▸ WHAT TO WORK ON
Reproduce, please, only the lines from the first line below to the line containing "L0_attn_WA: float32 [128, 128]", inclusive.

Data excerpts
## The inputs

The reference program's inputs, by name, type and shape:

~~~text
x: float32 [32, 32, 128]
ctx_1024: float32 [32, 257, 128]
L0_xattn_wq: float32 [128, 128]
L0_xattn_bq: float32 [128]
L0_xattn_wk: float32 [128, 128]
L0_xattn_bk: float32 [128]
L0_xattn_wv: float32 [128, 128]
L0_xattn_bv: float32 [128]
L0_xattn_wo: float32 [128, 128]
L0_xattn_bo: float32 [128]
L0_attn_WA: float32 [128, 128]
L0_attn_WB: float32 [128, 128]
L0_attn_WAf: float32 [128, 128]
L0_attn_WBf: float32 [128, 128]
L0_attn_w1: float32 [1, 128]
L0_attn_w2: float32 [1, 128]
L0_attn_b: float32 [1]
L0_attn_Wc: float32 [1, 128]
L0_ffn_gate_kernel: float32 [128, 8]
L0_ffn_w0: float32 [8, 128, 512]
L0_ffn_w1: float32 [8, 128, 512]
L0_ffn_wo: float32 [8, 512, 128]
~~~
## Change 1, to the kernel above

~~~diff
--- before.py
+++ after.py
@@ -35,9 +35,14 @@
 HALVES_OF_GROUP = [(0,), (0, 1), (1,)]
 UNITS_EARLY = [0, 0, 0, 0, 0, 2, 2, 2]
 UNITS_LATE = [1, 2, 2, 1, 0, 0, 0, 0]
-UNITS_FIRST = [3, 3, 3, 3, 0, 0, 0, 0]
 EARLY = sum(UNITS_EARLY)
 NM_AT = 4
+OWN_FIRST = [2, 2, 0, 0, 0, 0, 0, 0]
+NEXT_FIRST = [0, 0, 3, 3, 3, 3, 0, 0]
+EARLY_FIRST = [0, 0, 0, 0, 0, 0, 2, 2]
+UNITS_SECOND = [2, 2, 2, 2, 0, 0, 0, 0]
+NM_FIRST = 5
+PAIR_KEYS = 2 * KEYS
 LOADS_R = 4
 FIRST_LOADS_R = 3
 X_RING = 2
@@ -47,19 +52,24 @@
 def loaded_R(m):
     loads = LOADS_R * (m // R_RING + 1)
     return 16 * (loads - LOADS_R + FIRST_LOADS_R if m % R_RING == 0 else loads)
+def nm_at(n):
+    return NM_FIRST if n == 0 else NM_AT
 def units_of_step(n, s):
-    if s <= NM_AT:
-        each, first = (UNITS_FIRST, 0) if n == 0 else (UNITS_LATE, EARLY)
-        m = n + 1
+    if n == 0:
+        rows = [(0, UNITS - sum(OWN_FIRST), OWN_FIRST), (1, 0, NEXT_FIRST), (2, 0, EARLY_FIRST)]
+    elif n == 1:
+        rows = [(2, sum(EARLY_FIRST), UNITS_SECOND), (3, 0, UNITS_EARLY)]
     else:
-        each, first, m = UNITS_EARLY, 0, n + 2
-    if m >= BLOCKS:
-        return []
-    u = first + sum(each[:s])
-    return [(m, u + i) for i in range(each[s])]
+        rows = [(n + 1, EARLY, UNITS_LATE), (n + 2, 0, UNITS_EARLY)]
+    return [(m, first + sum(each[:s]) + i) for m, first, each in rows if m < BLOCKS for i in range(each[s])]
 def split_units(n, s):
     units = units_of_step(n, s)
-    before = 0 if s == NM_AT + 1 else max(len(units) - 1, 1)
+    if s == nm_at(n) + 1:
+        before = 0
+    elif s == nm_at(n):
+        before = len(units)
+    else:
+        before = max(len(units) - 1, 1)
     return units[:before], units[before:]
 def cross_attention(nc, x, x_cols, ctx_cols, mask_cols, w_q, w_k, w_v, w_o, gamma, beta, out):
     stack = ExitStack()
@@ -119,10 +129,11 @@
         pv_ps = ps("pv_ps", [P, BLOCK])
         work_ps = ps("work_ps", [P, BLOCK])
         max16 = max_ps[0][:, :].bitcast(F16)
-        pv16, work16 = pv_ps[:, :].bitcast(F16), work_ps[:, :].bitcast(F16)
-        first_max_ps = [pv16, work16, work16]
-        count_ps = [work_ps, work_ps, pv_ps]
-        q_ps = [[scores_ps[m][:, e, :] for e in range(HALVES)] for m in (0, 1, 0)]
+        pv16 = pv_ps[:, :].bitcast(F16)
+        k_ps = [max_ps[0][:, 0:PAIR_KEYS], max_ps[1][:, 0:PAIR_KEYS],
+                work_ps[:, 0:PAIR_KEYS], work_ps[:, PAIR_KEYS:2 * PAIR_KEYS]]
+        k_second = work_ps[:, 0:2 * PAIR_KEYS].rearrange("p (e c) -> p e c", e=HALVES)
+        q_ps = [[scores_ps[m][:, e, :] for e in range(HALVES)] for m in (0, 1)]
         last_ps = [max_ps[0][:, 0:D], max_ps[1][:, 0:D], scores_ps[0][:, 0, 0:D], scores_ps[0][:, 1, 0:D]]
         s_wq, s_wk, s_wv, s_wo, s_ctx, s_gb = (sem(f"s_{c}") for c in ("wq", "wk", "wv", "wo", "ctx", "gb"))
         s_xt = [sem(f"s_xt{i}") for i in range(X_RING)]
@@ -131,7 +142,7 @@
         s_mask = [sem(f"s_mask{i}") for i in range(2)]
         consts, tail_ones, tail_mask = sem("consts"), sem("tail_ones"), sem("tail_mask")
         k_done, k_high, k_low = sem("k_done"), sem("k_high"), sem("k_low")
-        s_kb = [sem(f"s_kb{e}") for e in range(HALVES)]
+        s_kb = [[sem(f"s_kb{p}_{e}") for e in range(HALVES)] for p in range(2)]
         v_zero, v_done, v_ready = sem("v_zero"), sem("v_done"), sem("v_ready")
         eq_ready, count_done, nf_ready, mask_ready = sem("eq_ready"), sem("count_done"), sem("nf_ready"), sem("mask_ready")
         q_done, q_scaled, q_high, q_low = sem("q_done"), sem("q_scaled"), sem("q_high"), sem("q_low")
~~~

▸ ANSWER SPACE
## The inputs

The reference program's inputs, by name, type and shape:

~~~text
x: float32 [32, 32, 128]
ctx_1024: float32 [32, 257, 128]
L0_xattn_wq: float32 [128, 128]
L0_xattn_bq: float32 [128]
L0_xattn_wk: float32 [128, 128]
L0_xattn_bk: float32 [128]
L0_xattn_wv: float32 [128, 128]
L0_xattn_bv: float32 [128]
L0_xattn_wo: float32 [128, 128]
L0_xattn_bo: float32 [128]
L0_attn_WA: float32 [128, 128]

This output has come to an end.